_Exercise requirements:_ In the data that follows, find the line with "The program has"; transcribe it, every later line up to the one with "Core 0: PE is", and that line as well, exactly and with no others.

_Data records:_
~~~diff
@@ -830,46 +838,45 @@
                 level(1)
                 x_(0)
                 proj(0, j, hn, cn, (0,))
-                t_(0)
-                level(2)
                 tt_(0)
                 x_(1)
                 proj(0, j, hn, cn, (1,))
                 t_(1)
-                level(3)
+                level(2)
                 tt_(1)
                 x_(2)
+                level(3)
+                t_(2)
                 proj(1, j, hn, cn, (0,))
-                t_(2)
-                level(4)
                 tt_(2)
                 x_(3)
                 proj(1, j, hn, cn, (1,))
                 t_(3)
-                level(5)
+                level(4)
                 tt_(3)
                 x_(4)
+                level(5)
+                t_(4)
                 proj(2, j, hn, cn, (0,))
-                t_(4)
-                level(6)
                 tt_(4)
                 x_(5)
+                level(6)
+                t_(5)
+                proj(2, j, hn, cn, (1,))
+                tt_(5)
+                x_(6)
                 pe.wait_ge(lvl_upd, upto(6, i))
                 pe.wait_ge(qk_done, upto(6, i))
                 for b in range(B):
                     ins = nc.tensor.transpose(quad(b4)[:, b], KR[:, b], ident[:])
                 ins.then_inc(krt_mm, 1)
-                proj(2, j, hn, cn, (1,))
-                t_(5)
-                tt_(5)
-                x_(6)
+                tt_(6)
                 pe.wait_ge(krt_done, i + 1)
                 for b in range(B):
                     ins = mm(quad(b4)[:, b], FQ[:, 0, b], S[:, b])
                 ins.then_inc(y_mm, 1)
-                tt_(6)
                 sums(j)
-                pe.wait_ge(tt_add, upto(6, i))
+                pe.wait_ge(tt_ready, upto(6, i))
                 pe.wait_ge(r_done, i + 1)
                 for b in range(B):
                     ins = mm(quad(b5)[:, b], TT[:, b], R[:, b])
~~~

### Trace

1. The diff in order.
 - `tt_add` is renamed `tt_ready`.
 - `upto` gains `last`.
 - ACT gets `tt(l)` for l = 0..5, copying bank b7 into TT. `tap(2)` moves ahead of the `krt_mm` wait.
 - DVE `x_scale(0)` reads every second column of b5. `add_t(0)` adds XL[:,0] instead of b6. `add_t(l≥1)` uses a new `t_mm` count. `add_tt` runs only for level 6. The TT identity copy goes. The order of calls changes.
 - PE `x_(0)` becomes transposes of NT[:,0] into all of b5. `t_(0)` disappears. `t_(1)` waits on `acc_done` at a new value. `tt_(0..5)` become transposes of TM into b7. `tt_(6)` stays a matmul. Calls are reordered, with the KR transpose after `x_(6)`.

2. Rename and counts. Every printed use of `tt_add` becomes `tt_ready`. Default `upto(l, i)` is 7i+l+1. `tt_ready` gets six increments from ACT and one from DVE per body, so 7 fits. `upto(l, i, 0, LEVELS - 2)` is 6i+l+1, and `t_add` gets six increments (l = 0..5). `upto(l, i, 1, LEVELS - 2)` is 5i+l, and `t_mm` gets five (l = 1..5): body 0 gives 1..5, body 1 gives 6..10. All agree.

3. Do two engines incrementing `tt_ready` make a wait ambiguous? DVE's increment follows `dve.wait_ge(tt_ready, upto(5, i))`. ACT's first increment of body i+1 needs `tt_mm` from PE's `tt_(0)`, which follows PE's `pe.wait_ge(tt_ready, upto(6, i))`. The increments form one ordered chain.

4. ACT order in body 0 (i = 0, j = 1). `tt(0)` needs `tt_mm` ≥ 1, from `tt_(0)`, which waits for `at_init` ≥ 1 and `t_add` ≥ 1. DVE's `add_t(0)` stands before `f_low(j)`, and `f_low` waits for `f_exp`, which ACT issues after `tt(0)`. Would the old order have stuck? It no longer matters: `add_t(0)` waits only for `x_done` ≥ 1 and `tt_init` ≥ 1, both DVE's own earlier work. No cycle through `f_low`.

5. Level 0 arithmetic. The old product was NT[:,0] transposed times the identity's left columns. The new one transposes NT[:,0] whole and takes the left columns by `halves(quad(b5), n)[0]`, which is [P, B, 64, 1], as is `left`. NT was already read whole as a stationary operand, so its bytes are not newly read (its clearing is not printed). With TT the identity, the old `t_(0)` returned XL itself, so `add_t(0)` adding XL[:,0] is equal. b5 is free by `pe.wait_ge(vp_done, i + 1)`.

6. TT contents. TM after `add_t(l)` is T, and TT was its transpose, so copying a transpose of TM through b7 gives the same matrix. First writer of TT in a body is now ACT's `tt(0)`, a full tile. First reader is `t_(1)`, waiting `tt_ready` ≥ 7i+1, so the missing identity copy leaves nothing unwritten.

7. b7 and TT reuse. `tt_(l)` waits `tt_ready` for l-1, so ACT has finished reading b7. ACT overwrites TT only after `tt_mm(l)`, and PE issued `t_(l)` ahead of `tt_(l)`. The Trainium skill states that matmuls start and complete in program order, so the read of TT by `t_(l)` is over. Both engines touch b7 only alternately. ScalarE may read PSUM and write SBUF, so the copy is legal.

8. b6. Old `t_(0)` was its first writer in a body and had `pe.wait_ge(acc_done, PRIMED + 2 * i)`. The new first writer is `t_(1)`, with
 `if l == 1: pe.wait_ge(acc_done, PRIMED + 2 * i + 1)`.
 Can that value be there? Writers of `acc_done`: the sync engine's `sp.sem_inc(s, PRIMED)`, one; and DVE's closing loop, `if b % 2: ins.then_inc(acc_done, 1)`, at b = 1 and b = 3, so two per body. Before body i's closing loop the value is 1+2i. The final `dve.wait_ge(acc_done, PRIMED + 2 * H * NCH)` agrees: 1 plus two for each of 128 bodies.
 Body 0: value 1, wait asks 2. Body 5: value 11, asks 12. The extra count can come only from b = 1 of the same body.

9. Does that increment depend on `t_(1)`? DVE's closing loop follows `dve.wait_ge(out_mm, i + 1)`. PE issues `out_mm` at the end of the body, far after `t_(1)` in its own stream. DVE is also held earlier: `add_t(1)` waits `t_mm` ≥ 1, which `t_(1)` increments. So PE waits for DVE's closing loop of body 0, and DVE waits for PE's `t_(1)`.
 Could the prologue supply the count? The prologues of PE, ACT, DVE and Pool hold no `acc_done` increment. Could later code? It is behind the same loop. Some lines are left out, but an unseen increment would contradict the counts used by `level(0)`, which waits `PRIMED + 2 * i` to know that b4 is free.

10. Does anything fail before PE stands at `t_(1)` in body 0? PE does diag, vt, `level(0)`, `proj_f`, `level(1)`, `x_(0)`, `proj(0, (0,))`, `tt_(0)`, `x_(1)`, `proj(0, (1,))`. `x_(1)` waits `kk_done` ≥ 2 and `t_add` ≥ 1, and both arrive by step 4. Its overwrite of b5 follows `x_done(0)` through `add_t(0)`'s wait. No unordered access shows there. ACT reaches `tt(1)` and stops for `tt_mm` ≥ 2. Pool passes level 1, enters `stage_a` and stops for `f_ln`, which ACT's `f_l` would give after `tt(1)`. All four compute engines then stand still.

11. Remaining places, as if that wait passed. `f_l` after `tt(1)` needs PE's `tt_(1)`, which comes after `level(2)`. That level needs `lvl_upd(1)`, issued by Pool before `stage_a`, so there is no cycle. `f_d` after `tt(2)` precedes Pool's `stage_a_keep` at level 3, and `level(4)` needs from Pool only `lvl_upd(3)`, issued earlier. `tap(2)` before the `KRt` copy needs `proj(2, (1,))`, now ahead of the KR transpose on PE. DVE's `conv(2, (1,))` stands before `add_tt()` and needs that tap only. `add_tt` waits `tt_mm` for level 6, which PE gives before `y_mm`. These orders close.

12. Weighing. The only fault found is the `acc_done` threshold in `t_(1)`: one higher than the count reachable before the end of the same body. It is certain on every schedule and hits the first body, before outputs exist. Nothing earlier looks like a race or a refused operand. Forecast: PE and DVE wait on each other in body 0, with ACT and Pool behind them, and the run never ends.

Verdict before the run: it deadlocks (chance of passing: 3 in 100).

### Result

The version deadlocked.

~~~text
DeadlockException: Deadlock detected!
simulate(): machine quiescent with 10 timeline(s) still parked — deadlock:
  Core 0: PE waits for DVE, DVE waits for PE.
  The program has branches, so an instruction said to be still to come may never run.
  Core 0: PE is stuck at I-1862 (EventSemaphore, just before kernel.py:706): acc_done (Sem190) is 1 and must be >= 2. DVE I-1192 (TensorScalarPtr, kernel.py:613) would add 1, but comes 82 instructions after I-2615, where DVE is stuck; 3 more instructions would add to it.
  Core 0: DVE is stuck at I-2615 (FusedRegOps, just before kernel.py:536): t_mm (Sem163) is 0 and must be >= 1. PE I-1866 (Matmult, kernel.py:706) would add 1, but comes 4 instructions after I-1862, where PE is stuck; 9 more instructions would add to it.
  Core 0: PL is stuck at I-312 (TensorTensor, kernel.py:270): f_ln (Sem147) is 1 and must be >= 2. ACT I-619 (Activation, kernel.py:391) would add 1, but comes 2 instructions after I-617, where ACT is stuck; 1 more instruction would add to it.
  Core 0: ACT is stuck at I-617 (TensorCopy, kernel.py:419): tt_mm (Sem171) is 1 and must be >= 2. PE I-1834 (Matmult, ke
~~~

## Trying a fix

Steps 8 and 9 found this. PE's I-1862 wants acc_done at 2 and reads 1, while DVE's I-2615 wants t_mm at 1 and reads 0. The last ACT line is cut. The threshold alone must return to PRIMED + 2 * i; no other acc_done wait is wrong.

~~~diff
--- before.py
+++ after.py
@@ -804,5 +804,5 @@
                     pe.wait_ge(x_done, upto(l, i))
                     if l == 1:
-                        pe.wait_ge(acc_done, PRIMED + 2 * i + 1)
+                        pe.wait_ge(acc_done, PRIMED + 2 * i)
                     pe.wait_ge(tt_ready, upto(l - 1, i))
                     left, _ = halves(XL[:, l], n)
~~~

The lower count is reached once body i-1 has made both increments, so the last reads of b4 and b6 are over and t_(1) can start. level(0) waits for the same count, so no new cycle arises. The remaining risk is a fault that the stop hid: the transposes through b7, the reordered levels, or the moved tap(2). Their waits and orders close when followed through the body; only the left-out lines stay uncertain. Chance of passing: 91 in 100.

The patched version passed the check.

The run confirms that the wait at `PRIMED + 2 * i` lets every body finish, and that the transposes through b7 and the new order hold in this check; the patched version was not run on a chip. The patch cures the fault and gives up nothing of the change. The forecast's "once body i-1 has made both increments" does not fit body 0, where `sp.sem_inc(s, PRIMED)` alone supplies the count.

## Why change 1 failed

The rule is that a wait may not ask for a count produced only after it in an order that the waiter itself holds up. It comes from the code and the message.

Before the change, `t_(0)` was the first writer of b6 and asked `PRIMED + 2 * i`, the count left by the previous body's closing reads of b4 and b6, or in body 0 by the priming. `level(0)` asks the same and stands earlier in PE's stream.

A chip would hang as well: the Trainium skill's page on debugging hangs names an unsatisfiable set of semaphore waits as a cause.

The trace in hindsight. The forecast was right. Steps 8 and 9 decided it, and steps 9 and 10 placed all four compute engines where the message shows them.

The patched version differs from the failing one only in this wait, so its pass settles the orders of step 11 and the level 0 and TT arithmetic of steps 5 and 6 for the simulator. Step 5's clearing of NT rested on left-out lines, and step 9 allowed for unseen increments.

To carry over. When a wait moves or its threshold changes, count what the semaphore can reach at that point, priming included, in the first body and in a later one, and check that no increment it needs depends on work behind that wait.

_Response:_
  The program has branches, so an instruction said to be still to come may never run.
  Core 0: PE is stuck at I-1862 (EventSemaphore, just before kernel.py:706): acc_done (Sem190) is 1 and must be >= 2. DVE I-1192 (TensorScalarPtr, kernel.py:613) would add 1, but comes 82 instructions after I-2615, where DVE is stuck; 3 more instructions would add to it.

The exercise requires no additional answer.